Oral or injected glucocorticoids are generally not recommended. Although hormones have a quick effect on reducing inflammation, itching and reducing exudation, they quickly relapse after discontinuation, and long-term use can easily cause many adverse reactions.

3. Topical therapy

The principles are the same as for the treatment of contact dermatitis. Choose appropriate dosage form and medicine according to the condition of skin lesions. For small-scale subacute eczema, the application of glucocorticoid cream and tar preparations for external use is more effective.

Clinical manifestations

It is limited to the skin around the anus and may affect the perineum in a few cases. The itching is unbearable. It is often moist, the skin is infiltrated and thickened, and cracking may occur. In the acute phase, the rash is composed of numerous densely packed millet-sized papules, papulovesicles or small blisters with a flushed base. Due to scratching, the skin lesions may show obvious punctate exudation and small erosions. The center of the lesion is often heavier and gradually spreads to the surrounding area. There are also scattered papules and papulovesicles on the periphery, so the boundaries are unclear. When combined with infection, the inflammation may be more obvious and form pustules, pus oozing out or yellow-green or dirty brown scabs. It may also be combined with folliculitis, furuncle, local lymphadenitis, etc.

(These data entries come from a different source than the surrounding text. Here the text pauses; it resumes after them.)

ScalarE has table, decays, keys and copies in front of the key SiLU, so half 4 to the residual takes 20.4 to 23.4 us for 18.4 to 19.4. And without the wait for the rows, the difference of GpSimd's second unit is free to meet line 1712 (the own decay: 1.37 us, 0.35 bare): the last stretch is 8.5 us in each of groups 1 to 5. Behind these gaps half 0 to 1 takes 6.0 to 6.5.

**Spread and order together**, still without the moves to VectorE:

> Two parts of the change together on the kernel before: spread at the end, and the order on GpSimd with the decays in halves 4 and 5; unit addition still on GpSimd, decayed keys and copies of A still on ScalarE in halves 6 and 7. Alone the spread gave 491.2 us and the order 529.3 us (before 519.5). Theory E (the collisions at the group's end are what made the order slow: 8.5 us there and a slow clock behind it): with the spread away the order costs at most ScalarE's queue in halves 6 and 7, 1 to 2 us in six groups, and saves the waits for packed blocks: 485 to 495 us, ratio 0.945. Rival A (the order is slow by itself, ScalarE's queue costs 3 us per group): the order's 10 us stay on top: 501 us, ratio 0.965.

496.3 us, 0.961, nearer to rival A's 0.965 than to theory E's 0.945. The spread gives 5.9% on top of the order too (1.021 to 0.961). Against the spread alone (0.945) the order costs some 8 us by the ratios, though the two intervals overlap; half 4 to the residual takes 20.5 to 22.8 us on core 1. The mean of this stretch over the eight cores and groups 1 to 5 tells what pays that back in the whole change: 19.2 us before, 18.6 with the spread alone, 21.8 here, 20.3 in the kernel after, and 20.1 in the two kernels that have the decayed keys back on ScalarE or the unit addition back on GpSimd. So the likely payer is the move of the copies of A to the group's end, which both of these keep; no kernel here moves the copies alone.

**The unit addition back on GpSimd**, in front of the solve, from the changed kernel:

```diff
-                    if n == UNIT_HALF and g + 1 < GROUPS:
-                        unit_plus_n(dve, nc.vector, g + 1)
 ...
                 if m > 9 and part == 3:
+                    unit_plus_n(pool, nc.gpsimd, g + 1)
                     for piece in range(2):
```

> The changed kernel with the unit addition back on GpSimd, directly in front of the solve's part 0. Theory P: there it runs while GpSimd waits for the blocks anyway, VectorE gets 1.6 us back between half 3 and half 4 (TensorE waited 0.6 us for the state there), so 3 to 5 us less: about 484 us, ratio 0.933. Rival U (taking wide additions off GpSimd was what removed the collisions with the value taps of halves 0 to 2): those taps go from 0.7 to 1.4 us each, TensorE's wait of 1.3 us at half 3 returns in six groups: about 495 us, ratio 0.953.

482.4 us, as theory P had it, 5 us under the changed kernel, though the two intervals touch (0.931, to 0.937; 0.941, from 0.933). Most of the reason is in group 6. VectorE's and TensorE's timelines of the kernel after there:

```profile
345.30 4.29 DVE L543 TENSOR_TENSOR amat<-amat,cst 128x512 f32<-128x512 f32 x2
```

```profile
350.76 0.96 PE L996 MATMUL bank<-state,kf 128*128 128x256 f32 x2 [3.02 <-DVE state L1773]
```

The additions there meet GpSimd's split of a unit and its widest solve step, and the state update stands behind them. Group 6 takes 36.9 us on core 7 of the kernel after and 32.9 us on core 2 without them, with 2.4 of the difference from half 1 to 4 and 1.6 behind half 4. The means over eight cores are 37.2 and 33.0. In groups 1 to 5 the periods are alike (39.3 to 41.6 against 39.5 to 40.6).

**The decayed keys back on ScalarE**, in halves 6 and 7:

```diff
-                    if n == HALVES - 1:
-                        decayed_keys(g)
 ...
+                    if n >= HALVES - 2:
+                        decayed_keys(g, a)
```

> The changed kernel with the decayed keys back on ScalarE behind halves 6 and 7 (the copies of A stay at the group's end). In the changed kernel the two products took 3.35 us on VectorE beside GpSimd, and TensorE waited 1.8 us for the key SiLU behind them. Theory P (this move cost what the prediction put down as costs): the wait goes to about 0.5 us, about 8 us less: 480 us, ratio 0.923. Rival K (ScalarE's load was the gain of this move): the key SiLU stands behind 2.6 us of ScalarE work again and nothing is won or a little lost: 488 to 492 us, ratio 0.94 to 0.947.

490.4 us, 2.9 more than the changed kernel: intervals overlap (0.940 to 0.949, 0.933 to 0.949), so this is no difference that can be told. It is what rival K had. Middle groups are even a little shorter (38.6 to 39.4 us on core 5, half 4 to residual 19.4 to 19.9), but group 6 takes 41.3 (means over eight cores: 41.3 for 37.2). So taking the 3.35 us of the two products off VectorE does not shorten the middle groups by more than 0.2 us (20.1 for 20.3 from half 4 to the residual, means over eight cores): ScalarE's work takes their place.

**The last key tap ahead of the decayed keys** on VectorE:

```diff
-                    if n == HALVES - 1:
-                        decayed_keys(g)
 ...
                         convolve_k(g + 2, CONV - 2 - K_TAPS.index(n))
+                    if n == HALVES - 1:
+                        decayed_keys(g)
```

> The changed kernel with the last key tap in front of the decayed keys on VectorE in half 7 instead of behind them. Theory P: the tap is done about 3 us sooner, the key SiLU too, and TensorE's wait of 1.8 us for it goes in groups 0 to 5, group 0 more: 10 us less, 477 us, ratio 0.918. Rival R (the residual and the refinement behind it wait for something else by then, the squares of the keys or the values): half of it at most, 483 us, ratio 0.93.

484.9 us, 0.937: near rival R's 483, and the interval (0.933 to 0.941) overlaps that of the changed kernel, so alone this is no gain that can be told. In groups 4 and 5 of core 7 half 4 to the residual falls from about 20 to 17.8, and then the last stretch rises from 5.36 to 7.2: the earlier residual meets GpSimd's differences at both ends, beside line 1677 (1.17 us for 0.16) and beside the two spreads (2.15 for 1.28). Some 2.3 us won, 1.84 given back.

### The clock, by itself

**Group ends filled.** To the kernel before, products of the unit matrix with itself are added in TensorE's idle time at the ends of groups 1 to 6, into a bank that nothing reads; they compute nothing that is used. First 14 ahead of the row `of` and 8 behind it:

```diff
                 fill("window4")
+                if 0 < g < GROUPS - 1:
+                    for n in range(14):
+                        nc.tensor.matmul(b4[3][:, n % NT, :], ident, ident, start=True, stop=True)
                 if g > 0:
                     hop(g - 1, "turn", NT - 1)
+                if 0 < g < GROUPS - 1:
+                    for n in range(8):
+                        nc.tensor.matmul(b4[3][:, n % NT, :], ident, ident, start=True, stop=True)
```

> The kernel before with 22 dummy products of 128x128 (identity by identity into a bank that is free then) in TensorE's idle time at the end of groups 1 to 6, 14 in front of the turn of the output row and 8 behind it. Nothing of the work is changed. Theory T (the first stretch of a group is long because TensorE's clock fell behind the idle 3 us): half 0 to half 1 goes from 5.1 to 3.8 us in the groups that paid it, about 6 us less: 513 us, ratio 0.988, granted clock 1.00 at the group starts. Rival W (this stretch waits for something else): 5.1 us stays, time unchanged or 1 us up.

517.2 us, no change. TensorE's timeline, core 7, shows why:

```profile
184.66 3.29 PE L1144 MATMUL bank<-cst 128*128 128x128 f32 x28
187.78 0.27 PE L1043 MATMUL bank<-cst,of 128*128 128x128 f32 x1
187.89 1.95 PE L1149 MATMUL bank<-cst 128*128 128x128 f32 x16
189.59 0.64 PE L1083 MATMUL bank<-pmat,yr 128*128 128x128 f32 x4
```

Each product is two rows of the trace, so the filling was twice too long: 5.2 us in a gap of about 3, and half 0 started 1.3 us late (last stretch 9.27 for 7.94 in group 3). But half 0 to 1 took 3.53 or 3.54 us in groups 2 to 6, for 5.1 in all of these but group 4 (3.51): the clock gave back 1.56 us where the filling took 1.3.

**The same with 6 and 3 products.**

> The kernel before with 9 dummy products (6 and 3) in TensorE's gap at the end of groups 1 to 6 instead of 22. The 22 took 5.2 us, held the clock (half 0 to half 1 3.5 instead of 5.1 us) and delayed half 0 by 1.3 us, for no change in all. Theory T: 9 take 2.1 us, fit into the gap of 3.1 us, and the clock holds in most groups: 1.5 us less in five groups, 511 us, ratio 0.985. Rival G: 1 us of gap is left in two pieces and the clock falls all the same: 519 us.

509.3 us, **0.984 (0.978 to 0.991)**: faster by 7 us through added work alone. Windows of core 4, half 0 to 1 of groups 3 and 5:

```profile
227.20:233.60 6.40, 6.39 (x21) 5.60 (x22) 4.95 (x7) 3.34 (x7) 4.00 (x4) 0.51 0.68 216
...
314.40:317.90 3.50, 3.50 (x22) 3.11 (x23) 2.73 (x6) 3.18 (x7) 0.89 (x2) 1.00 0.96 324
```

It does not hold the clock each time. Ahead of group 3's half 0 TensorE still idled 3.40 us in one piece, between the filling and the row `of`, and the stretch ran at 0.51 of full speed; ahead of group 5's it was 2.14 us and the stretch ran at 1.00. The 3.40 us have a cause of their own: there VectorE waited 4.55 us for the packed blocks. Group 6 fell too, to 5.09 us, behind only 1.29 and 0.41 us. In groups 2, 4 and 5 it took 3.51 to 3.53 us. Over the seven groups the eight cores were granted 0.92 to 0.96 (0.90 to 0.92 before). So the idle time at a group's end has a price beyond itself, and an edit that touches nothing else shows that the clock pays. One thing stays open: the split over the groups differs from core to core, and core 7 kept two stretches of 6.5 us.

Subacute eczema occurs when the inflammation of acute eczema is alleviated, or if the acute phase is not promptly and appropriately treated and is delayed for a long time. The skin lesions are mainly small papules, scales and crusts, with only a few papulovesicles or small blisters and erosions. There may also be mild infiltration, and the patient still feels severe itching.

Chronic perianal eczema may develop due to repeated attacks of acute or subacute eczema, or it may present as chronic inflammation from the beginning. The skin of the affected area is infiltrated and thickened, turning dark red and pigmented, with a rough surface and covered with a small amount of bran-like scales, or scabs due to scratching. Some cases have varying degrees of lichenification, which is localized and has clear edges. There may also be scattered papules and papulovesicles on the periphery. During acute attacks, there may be obvious exudate. The subjective symptoms also include obvious itching, which often occurs in paroxysms. Because the skin loses its normal elasticity and is more active, it may crack and cause pain in the affected area. The course of the disease is uncertain, prone to relapse, and difficult to heal.